Invece, qui da noi, abbiamo una gran massa di “bischeri” che parlano solo di un “pacifismo senza se e senza ma”; sembra di essere tornati ai fasulli del ’68 che predicavano di “mettere fiori nei cannoni”. I meno peggiori inneggiano alla “virtù” (innata?) dei popoli che “resistono” all’aggressione.
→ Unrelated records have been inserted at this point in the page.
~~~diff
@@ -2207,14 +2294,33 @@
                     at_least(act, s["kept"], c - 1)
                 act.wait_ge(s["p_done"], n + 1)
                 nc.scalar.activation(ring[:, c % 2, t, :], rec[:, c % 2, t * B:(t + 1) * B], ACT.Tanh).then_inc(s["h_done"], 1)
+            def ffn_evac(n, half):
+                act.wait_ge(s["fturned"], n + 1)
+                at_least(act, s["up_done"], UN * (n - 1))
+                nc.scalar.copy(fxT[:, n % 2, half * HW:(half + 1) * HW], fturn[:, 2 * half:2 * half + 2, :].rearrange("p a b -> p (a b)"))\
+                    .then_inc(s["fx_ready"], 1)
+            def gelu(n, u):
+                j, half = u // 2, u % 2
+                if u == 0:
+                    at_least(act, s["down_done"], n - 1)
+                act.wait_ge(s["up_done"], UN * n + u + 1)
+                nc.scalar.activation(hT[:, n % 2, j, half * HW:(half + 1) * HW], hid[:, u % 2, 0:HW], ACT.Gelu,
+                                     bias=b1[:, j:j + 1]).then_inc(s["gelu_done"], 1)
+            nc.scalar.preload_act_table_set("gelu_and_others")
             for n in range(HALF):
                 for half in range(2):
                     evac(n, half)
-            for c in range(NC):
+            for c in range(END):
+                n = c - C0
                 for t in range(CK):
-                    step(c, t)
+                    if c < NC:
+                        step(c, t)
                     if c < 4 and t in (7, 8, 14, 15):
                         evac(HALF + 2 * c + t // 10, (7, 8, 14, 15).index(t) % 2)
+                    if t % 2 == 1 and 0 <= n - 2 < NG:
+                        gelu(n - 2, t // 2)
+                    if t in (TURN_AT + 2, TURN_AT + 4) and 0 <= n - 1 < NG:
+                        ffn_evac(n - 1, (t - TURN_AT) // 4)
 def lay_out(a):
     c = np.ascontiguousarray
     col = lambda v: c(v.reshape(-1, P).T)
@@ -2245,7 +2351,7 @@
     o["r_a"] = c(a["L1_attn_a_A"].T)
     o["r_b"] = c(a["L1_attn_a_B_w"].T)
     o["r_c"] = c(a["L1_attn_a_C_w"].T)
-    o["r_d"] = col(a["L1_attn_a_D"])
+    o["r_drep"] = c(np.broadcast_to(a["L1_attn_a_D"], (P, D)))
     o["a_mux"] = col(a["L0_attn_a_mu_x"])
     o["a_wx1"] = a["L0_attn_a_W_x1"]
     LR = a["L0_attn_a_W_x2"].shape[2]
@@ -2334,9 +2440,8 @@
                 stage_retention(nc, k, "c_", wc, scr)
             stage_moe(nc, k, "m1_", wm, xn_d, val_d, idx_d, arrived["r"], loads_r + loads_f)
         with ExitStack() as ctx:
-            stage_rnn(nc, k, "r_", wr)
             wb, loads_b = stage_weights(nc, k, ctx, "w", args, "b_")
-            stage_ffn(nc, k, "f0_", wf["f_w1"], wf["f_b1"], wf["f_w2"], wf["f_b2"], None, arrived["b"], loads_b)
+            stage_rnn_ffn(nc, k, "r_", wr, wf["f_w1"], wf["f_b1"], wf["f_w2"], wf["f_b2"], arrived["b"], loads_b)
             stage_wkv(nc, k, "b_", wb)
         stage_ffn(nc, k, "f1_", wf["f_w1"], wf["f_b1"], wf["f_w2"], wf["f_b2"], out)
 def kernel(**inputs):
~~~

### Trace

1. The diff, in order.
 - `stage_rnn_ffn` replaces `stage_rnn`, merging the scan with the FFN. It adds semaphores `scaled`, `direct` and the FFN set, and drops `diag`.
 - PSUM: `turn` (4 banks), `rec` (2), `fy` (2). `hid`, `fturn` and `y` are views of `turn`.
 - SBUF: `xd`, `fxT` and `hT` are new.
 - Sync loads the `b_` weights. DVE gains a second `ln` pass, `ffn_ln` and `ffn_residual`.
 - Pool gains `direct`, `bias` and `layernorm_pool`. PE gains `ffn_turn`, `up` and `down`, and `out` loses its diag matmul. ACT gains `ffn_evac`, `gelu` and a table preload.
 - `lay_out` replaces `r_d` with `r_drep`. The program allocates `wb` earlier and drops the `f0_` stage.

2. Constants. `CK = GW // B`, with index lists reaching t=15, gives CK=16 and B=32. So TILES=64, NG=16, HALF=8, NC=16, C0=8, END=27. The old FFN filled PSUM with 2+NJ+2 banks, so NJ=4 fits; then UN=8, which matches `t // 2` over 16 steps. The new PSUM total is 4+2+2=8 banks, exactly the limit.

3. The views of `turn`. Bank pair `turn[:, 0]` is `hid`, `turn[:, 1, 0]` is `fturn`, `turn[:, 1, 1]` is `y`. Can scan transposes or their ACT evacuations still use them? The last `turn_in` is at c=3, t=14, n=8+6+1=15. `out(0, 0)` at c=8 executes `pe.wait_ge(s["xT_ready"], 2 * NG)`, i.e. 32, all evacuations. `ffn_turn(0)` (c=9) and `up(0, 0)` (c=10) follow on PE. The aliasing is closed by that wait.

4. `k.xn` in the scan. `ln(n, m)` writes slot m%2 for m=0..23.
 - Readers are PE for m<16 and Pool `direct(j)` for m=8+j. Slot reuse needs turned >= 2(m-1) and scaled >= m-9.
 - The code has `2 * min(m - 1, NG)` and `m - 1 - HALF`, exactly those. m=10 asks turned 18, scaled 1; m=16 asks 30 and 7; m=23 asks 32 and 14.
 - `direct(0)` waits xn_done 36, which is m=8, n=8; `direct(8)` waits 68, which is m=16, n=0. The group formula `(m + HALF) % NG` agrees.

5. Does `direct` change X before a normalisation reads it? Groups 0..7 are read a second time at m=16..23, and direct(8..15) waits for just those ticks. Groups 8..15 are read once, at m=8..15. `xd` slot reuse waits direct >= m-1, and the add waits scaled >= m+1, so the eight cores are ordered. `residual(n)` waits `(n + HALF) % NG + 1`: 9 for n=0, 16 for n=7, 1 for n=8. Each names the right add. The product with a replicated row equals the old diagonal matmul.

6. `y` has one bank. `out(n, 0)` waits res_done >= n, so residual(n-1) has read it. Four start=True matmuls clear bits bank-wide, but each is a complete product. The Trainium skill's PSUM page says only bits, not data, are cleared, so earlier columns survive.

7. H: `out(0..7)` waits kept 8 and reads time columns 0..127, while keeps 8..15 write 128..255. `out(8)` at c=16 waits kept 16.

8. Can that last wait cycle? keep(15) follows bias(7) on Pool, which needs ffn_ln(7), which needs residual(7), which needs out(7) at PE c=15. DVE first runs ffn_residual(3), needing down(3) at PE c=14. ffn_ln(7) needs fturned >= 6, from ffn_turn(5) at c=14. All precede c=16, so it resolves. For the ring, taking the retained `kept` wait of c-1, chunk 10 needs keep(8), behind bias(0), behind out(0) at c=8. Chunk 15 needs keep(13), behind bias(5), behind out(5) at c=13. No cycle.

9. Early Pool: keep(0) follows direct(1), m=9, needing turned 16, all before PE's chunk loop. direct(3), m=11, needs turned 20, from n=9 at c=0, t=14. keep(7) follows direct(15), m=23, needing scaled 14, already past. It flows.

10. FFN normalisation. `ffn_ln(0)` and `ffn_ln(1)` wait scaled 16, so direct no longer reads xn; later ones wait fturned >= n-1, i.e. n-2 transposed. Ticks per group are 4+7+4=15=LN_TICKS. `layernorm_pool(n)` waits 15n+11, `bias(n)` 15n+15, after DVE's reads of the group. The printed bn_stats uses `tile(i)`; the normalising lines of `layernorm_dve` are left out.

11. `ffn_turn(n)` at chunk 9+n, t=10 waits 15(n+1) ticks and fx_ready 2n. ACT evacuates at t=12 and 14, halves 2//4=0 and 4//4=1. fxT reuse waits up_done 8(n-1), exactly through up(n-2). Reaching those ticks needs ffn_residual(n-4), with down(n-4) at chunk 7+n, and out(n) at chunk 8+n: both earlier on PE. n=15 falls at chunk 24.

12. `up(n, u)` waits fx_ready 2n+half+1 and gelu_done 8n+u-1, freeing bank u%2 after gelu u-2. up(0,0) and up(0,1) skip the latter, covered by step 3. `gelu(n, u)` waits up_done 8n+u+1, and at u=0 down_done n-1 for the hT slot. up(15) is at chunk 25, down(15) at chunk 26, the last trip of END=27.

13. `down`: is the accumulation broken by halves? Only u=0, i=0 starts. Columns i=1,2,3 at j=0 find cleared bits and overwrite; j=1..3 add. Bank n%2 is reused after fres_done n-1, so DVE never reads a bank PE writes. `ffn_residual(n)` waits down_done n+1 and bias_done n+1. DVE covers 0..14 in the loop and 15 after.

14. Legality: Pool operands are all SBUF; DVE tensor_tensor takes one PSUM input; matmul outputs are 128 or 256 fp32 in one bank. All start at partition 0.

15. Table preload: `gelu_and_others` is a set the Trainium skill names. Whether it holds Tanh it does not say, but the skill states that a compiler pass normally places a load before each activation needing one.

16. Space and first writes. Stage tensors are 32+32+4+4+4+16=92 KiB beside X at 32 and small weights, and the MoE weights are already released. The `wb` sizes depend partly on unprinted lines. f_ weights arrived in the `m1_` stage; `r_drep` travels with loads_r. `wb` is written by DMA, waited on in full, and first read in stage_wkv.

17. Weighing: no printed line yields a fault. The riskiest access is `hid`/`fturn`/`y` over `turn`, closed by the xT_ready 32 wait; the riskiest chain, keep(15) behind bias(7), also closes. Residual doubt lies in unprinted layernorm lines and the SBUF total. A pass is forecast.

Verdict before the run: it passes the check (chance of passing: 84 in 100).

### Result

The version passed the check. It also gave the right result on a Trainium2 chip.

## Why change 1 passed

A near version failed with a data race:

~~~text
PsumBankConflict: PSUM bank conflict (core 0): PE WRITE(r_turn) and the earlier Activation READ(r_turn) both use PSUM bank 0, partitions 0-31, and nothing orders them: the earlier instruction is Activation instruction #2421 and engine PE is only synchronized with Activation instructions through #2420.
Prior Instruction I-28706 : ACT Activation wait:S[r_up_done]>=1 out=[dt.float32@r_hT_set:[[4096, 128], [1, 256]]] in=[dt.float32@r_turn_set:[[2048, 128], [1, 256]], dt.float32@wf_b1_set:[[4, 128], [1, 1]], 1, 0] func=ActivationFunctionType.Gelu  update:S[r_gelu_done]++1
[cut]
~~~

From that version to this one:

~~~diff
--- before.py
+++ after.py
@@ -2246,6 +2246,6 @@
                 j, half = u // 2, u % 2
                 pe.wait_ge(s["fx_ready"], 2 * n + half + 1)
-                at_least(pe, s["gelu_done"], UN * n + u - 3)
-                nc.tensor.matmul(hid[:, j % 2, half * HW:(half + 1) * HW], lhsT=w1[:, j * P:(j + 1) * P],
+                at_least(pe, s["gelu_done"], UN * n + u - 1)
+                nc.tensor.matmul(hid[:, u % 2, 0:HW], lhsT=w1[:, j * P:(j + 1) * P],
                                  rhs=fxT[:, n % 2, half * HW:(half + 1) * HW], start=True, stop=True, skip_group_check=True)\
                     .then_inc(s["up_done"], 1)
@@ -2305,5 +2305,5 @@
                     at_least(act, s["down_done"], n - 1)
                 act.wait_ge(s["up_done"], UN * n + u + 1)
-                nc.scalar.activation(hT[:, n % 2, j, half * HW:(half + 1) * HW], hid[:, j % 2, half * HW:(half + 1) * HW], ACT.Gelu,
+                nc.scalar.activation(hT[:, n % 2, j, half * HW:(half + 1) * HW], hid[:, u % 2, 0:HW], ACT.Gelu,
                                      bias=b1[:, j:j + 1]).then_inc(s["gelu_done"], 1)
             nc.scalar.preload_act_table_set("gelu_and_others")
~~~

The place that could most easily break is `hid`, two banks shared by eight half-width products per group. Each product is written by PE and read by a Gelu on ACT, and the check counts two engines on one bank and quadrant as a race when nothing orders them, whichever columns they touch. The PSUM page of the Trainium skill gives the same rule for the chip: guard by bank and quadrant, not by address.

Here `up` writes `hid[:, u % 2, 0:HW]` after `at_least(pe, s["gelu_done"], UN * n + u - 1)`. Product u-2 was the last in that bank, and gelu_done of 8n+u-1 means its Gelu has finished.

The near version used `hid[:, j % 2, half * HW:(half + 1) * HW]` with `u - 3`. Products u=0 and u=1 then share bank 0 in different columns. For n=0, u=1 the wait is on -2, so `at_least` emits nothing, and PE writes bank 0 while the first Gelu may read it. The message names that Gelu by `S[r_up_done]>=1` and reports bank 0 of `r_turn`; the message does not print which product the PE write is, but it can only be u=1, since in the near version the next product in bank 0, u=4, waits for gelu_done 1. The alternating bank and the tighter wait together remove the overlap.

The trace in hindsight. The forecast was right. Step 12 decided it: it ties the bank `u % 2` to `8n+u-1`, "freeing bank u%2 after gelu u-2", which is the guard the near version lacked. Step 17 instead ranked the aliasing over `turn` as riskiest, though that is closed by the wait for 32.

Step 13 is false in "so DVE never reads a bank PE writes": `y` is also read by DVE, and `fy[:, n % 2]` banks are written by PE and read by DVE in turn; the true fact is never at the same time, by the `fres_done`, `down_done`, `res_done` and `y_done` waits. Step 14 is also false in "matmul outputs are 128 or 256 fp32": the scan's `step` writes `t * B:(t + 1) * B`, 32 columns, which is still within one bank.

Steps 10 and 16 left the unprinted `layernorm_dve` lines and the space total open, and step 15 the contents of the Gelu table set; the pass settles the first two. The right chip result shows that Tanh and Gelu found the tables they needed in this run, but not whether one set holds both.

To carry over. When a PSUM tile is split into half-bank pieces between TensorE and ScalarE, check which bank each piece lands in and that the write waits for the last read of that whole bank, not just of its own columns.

Invece, questi ultimi si trovano al momento in gravi difficoltà: che si tratti della Palestina o dell’Irak o anche del Pakistan, dove non sopravvaluterei certo la “carnevalata” delle elezioni (ha vinto di misura il partito della “martire”, ma la partecipazione alle urne, mai rivelata con chiarezza, sembra essere stata intorno al 35%, ancora inferiore al 42 del 2002), ma terrei conto di una qualche impasse del movimento “islamico”, che uscirà effettivamente da una simile situazione quando Russia e Cina si esprimeranno in modo più efficace (anche se non roboante e non troppo “ufficiale”) su alcuni nodi tuttora irrisolti.
Noi viviamo e agiamo qui in Europa, in uno dei suoi paesi politicamente più arretrati, sia per le difficoltà economiche (e sociali) in cui si trova sia per la permanenza di forze dette di “sinistra” affette da reazionarismo “romantico”, da una arretratezza culturale da far paura; siamo sempre al vecchio “idealismo”, che svaluta scienza e tecnica, elementi fondanti della possibilità di contare in ambito geopolitico, liberandoci della supina sudditanza agli Usa. E’ veramente necessaria intanto una sorta di “rivoluzione culturale” in grado di eliminare l’arretrata “sinistra” detta “radicale”, in cui allignano tutte le peggiori incrostazioni politico-ideologiche, che rappresentano ormai un macigno messo di traverso rispetto alla modernizzazione di questo paese in dissesto. Basta con i verdi e con i pacifisti di cervello piccolo e di smisurata presunzione. Non sono i principali nemici, certamente, ma inoculano veleni paralizzanti che impediscono la ripresa di una vera critica (avanzata) dell’attuale capitalismo (sub)dominante. Sono, almeno oggettivamente (ma, più spesso di quanto si creda, anche soggettivamente) i migliori alleati dell’Impero americano, della nostra classe dirigente (economica, politica e culturale) succube di quest’ultimo. Liberiamocene, e senza più complimenti!